Question

what is the largest function value of f(x) = -x^2+4?

Answer 1

hint: look at the y coordinate of the vertex

Answer 2

how is it sir, i dont know how to solve?

Answer 3

do you know how to graph?

Answer 4

I would use a graphing tool like desmos

https://www.desmos.com/calculator

Answer 5

yes sir

Answer 6

how to solve this one sir, please help me?

Answer 7

ok graph it and see where the peak point is

Answer 8

type in `-x^2+4`

Answer 9

the graph is on maximum pick sir

Answer 10

because a is negative that is why the graph is downward

Answer 11

what's the highest point you see?

Answer 12

4 sir

Answer 13

(0,4) is the point, but y = 4 is the answer, yes

4 is the largest output possible

Answer 14

sir can you give me tips, how to analyze question easily?

Answer 15

you can think of y = -x^2 + 4 as y = -1(x-0)^2 + 4

then compare that to vertex form y = a(x-h)^2 + k

vertex = (h,k) = (0,4)

Answer 16

The general standard quadratic is the parabola shape. the equation of standard form is
y = ax^2 + bx + c

you were right with the first term, ax^2, and the sign determins if the parabola opens upwards or downwards in the y direction.

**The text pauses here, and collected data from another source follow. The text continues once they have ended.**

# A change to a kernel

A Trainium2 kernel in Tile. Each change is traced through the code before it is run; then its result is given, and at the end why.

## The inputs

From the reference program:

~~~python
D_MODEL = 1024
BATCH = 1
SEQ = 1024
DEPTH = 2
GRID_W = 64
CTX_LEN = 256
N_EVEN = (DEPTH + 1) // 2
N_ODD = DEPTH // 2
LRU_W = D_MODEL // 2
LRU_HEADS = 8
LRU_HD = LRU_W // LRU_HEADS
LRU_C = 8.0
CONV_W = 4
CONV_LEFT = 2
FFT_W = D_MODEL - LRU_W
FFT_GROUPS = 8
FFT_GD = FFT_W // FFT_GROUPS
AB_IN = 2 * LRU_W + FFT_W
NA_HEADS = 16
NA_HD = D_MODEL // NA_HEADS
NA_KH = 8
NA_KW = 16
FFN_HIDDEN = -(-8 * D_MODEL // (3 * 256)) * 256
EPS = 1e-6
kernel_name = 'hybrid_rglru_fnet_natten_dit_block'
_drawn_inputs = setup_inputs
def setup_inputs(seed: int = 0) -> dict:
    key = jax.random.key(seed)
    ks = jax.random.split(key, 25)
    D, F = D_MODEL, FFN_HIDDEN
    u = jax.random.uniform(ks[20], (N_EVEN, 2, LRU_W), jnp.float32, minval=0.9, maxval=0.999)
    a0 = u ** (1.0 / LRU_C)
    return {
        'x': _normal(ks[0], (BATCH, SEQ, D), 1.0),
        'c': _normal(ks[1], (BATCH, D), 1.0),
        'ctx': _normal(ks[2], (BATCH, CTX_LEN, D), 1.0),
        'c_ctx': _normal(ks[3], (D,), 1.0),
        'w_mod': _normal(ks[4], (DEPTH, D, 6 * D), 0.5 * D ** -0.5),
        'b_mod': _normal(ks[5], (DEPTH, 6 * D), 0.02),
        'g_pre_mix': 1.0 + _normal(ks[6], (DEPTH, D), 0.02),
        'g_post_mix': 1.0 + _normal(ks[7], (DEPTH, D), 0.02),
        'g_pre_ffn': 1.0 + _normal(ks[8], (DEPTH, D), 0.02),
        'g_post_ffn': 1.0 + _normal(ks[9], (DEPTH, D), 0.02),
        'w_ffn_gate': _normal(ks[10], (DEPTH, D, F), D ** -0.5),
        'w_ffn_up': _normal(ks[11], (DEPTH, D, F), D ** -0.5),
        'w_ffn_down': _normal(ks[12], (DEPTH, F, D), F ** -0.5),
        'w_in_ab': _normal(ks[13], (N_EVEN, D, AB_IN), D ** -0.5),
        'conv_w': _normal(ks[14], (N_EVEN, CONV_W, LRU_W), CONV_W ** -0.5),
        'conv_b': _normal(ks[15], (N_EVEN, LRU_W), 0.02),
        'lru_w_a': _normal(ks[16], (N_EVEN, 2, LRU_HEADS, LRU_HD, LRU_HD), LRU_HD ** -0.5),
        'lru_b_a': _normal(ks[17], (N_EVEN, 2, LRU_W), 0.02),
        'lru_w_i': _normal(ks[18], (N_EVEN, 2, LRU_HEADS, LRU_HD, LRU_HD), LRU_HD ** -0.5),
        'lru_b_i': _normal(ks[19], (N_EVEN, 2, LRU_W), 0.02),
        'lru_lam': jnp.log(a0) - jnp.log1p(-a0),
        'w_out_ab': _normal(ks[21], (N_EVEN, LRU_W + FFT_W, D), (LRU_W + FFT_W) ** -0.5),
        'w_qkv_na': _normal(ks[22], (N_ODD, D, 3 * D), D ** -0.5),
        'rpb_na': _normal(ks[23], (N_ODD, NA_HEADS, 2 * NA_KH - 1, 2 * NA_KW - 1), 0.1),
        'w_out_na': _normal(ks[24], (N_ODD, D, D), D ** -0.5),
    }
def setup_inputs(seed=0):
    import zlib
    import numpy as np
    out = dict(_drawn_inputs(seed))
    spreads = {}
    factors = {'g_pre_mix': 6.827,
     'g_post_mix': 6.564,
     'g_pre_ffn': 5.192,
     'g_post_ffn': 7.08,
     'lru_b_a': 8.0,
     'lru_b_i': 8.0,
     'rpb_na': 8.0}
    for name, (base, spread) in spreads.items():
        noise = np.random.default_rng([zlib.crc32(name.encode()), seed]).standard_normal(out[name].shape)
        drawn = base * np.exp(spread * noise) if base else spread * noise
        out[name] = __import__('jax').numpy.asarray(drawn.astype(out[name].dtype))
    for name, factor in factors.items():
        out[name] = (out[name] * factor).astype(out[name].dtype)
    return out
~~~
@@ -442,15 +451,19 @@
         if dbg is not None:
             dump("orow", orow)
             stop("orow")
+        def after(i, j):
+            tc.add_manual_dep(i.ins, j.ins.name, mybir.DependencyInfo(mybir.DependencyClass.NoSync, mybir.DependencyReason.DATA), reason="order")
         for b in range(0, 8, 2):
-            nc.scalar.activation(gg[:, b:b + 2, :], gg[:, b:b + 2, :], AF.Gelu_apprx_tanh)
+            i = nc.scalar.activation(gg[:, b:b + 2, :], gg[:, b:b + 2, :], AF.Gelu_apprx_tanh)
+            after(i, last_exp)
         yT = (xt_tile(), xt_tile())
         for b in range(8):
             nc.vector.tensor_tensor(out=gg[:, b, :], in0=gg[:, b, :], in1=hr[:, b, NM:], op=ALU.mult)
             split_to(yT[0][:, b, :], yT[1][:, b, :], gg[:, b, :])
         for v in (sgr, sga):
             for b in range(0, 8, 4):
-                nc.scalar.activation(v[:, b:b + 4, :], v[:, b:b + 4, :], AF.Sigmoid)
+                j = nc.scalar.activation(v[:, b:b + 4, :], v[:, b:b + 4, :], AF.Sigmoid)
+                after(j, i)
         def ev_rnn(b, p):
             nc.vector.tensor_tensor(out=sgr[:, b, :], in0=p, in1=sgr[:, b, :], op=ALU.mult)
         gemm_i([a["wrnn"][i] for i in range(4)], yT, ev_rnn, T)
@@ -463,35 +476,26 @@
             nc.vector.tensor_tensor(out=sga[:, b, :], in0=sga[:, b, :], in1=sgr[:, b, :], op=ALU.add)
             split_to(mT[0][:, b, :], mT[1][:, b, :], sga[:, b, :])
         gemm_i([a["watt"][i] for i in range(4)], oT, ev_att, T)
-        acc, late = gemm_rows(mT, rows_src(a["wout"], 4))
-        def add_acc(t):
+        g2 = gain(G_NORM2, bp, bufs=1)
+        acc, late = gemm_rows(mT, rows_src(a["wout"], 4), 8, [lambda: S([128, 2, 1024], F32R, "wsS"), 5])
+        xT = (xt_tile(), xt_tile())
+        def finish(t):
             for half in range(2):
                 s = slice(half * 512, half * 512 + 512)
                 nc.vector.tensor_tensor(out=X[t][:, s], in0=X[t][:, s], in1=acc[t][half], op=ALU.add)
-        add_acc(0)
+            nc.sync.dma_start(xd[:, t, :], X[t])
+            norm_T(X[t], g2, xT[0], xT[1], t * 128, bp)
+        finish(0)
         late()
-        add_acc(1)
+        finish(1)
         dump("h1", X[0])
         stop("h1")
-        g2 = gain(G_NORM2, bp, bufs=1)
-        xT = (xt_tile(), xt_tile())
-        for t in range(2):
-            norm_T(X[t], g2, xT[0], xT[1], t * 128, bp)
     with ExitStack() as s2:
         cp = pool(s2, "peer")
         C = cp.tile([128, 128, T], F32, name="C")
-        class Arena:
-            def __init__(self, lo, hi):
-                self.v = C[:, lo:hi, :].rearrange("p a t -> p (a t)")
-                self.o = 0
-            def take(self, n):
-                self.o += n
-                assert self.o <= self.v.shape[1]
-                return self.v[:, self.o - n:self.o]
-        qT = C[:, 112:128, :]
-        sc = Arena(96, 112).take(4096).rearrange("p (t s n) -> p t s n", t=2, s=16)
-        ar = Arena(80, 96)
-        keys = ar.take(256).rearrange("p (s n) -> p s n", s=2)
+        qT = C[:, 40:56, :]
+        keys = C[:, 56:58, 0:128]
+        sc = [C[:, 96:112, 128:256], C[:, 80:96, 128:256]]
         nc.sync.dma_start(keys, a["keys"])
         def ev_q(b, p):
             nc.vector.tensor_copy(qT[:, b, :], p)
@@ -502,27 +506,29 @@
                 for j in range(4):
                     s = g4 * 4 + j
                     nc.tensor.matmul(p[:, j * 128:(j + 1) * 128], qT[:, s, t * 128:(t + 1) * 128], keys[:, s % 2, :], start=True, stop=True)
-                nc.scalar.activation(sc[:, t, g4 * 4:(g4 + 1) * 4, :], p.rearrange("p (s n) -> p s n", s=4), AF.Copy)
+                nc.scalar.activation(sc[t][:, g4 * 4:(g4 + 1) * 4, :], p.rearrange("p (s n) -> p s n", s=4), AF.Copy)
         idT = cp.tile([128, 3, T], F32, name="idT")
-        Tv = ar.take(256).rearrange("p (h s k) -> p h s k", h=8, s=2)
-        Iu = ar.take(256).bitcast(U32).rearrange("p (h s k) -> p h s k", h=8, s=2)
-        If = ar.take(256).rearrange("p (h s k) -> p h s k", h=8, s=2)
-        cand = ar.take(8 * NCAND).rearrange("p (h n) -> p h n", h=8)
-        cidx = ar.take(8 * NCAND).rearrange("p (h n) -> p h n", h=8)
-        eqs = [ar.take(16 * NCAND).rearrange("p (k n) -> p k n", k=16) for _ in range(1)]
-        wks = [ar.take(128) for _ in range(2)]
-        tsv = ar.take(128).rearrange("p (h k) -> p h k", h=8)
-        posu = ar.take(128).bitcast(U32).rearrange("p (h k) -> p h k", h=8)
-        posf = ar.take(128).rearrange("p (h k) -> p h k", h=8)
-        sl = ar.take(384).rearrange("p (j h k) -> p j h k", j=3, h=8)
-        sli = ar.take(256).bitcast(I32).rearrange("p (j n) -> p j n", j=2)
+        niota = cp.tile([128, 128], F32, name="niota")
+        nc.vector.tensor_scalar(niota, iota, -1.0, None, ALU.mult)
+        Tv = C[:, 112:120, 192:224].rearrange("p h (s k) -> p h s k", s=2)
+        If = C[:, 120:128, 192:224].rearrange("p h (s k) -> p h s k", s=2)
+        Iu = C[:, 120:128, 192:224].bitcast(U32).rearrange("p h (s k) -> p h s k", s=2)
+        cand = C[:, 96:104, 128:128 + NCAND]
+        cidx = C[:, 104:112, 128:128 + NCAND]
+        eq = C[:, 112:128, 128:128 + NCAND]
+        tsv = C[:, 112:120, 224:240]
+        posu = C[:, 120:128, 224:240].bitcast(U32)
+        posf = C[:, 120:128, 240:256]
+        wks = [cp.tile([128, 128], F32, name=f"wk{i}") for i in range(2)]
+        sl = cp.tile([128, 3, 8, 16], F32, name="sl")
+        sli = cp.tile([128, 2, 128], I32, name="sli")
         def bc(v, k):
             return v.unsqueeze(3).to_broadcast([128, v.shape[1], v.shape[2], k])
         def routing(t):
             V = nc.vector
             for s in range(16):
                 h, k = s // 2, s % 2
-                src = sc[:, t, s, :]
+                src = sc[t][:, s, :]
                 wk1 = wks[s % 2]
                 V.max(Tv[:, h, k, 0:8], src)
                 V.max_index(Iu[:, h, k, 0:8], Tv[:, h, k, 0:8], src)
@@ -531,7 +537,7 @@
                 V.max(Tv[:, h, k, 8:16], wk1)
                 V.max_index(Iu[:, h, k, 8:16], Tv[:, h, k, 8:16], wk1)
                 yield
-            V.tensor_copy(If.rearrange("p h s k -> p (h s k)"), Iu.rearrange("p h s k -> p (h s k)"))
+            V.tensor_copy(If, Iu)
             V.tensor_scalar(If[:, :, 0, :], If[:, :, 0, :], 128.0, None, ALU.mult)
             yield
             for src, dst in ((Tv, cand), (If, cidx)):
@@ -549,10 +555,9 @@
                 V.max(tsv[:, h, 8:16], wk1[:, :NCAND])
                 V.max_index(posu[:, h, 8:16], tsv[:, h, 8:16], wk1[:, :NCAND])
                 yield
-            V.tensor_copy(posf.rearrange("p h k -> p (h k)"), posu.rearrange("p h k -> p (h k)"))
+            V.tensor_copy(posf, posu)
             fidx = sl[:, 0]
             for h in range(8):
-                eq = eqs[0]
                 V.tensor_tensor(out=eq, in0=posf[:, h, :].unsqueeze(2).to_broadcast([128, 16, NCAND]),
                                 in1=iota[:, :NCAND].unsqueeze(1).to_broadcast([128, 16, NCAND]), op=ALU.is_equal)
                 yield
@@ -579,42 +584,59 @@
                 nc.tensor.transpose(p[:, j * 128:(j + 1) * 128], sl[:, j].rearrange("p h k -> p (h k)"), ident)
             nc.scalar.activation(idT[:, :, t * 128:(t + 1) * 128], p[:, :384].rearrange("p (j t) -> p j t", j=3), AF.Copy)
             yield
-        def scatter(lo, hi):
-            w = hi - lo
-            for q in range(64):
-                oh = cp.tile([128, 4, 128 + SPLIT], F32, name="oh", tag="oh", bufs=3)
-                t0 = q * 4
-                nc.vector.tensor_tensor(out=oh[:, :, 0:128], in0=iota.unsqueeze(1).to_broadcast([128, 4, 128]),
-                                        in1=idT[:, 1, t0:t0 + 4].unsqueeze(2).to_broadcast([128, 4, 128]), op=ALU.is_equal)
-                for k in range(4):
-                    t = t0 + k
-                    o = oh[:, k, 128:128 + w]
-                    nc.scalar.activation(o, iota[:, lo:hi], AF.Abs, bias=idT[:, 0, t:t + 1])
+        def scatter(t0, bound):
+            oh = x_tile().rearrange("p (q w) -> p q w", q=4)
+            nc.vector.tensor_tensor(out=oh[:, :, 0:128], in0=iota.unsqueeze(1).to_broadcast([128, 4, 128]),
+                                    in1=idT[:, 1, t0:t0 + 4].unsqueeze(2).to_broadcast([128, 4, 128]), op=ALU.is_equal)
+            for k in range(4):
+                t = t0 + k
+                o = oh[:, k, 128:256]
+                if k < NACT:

A parabola like this will have either a max value , or a min value depending which way it opens. For this prob there is a negative -ax^2, and it opens downwards. So it goes downwards forever to infinity, and so no minimum value. The maximum value will be at the vertex of the parabola.

Answer 17

You have

\(f(x) = -x^2+4\),

and you want to find the maximum value of f(x).

Notice you have x^2. No matter what value you use for x, x^2 will always be non-negative.
x^2 will have a minimum value of zero. x^2 is zero or greater.

The expression has -x^2, so -x^2 will be non-positive.
The maximum value of -x^2 is zero. -x^2 will be zero or lower.
Since the maximum value of -x^2 is zero, the maximum value of -x^2 + 4 is 4.